Understanding Guest Accounts & Wireless Network Options
TNS is moving towards the goal of logically placing all guest users, when connected to our network,
outside of the campus firewall. This will reduce security risks to the campus network without restricting
guest user experience (other than a cap on bandwidth). At this time, we are only rolling this feature out
for users of the secure wireless network.
Under the current (non-secure) system, guest accounts are treated in the same way as student
accounts, allowing access to interdisciplinary computing labs, the HSUWireless network, and other
network resources. The only change is the introduction of a second wireless network option –
HSUWireless-Secure.
This document describes the options available to you as a guest account administrator, so that you can
grant the appropriate level of access to guest accounts as determined by your department’s
requirements.
Guest account requirements
In order to provide appropriate access, you first need to understand what the guest user will need to do
with his/her network connection. Two types of guest account are available – regular and trusted.
Regular accounts are designed to provide Internet access on campus for visiting parents and conference
attendees - people who have no need to access internal campus network resources. Trusted guest
accounts provide access levels similar to those provided for staff and faculty; these accounts are
intended for short-term IT consultants, visiting faculty, and administrators from other CSU campuses.
There are three options for guest accounts:
•
Regular guest account
o Option 1 - Using HSUWireless.
Guest can access the web, check webmail, etc, but must authenticate on the network
and install a policy key to prevent the introduction of vulnerabilities into our network.
TCP/UDP port filtering is enabled, so guests may find some applications are inaccessible.
o
•
Option 2 - Using HSUWireless-Secure
The preferred option for regular guest accounts. Guest is not required to install a policy
key and TCP/UDP port filtering is not enabled. Almost all applications will work, but
speed is capped at 2Mbps, and guests will have to sign the Acceptable Use Policy.
Guests may not access campus resources unless firewall rules are specifically configured
to allow it.
Trusted guest account
o Option 3 - HSUWireless-Secure
Guests have similar access privileges as staff and faculty, with full access to file-shares,
printers, etc, on campus. Guests must authenticate on the network and install a policy
key to prevent the introduction of vulnerabilities into our network. TCP/UDP port
filtering is not enabled.
Important Note:
Guests using Option 3 will have an IP address in the 137.150.186.0/24 subnet.

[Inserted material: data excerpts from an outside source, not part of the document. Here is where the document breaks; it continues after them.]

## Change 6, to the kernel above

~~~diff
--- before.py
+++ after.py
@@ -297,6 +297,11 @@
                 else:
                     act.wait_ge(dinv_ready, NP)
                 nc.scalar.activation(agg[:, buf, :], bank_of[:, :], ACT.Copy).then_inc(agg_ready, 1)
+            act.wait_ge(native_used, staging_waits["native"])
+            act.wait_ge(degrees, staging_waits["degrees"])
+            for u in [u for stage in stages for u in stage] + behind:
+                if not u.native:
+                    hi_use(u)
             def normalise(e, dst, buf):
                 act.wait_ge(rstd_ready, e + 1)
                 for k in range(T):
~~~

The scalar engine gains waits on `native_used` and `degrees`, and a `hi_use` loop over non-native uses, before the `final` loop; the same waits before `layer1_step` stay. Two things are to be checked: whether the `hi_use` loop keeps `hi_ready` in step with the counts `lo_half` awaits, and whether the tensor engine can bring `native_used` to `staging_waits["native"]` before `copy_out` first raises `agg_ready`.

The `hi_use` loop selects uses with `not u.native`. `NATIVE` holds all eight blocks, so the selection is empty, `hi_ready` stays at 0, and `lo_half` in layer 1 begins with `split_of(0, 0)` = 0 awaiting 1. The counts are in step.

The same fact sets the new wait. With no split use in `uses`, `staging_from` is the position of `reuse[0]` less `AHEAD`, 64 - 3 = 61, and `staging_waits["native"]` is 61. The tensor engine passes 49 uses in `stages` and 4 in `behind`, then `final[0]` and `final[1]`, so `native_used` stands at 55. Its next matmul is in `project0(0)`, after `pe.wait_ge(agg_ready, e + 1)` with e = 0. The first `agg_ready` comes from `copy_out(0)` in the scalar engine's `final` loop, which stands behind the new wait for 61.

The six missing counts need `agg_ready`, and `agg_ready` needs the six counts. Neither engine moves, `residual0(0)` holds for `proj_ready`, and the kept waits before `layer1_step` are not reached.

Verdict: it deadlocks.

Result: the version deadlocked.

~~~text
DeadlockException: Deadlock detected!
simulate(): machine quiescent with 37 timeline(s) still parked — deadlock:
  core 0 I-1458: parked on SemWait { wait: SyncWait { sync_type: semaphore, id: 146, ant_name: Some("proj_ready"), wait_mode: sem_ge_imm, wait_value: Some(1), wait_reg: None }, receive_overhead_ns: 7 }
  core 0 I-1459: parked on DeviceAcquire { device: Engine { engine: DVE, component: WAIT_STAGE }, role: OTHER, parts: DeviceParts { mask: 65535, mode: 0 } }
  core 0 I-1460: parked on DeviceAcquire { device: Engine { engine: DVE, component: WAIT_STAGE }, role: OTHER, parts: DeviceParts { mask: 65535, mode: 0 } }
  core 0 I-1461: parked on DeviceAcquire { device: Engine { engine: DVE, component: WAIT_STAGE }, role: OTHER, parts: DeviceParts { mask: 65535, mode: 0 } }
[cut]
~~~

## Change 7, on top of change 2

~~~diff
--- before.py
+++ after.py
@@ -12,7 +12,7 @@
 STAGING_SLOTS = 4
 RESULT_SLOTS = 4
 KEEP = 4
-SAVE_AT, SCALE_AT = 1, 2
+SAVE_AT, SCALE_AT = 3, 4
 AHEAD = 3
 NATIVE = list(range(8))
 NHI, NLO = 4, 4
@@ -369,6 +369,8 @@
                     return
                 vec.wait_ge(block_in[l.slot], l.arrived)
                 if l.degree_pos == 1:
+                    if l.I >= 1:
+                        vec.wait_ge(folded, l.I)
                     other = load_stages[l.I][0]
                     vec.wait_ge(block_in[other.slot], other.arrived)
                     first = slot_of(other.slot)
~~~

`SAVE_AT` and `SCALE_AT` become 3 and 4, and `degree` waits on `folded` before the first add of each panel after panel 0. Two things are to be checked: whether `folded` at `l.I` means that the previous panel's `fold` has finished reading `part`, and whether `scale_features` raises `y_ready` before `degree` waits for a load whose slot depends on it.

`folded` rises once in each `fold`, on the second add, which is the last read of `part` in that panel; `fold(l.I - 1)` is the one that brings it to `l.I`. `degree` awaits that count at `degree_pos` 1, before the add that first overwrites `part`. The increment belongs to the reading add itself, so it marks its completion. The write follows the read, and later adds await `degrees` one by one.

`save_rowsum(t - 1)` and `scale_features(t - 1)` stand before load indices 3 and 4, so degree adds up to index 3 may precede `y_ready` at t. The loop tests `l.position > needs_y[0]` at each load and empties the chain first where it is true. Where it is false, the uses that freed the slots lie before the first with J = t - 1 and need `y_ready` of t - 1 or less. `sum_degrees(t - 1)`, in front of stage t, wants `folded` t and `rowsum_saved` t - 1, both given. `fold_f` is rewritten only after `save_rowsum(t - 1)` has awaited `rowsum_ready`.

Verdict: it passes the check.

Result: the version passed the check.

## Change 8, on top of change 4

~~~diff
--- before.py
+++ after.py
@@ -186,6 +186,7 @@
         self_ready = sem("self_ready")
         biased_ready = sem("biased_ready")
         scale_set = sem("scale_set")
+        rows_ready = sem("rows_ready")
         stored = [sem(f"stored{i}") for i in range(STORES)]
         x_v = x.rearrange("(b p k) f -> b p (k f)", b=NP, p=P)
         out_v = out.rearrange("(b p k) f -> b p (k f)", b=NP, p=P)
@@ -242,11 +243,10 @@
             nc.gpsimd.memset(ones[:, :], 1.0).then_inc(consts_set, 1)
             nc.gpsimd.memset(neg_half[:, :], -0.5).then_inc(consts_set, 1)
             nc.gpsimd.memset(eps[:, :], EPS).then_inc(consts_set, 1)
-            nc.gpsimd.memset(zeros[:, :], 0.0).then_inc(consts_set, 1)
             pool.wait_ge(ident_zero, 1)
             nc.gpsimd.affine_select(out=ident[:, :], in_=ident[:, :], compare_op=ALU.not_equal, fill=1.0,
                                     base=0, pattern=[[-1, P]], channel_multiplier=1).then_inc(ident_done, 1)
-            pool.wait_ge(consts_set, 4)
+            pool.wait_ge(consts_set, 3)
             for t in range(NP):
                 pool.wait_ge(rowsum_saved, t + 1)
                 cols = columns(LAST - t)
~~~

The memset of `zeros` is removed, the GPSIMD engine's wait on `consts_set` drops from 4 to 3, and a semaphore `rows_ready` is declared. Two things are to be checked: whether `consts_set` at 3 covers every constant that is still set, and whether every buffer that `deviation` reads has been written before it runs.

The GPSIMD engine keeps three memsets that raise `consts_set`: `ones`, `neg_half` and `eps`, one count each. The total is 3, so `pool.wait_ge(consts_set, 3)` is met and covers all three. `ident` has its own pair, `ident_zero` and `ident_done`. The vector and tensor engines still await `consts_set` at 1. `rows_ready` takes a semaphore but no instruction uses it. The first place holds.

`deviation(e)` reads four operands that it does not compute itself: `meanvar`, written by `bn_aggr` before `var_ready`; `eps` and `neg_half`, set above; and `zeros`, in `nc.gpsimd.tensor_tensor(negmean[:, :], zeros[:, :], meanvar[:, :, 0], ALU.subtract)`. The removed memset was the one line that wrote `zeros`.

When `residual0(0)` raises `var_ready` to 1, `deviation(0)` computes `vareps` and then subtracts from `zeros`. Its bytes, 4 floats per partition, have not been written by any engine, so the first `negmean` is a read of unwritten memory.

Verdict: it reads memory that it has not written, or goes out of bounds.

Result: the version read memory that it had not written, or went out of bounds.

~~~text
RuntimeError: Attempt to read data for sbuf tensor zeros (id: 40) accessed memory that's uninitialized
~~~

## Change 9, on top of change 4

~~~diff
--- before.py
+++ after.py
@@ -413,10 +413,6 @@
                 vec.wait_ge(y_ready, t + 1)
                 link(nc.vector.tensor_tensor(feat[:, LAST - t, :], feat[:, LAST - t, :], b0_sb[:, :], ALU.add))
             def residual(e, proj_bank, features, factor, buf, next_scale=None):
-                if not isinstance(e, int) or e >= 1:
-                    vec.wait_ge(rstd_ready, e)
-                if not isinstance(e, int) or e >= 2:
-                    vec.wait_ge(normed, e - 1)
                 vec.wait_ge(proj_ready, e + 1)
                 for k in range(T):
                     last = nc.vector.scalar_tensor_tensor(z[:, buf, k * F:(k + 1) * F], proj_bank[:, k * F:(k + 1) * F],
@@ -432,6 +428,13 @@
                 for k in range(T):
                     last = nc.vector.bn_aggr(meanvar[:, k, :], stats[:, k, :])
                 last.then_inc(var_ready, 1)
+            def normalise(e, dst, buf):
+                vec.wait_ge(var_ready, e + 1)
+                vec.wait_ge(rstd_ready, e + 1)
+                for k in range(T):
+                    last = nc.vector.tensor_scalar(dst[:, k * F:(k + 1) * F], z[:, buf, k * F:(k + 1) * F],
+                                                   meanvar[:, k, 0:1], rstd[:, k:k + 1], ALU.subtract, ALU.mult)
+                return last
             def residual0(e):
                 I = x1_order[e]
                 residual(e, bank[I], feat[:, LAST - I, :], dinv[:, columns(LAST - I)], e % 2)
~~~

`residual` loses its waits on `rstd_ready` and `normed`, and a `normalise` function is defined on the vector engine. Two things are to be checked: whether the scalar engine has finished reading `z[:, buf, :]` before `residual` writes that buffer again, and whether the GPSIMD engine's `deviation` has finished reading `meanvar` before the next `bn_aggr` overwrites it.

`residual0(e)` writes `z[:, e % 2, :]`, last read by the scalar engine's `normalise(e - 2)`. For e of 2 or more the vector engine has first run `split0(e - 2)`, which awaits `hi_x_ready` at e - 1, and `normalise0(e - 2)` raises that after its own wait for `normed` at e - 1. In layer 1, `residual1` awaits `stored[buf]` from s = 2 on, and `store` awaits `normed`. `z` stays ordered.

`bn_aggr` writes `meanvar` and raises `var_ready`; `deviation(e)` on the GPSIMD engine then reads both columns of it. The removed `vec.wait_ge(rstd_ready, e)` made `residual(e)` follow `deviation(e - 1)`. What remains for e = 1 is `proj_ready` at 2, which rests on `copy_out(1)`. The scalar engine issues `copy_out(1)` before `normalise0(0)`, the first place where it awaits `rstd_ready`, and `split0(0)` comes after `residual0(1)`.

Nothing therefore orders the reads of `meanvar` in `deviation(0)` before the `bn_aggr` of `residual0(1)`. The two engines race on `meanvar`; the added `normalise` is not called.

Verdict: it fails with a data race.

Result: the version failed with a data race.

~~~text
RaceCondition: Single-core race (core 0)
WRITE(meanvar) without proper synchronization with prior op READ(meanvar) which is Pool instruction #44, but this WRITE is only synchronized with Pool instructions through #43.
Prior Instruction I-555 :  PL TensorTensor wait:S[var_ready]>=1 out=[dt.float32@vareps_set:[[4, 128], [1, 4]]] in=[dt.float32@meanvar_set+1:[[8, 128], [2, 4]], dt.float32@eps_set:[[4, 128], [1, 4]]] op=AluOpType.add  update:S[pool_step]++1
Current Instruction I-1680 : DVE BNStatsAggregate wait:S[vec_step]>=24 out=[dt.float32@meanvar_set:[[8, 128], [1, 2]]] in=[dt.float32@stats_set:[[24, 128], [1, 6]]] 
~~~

Creating a Regular Guest Account in Account Center
1. Log in to Account Center using your HSU User Name and Password.
2. Click on the Admin Tools Tab
3. Click on the Request/Manage Guest Accounts link
4. Enter the Guest’s name into the Enter New Account user’s Name box and click Request New Account
5. The guest’s User Name and Password will be displayed at the top of the screen. You can now provide
this information to your Guest User.
Creating a Trusted Guest Account in Account Center
1. Log in to Account Center using your HSU User Name and Password.
2. Click on the Admin Tools Tab
3. Click on the Request/Manage Guest Accounts Link
4. Enter the Guest’s name into the Enter New Account user’s Name box, check the VPN & Secure
Wireless access box, and click Request New Account
5. The guest’s User Name and Password will be displayed at the top of the screen. You can now provide
this information to your Guest User.
IMPORTANT NOTE:
To manually add a username that you’ve created as a trusted guest account, you will need to also
manually add the username to the vpn-guest group in Active Directory.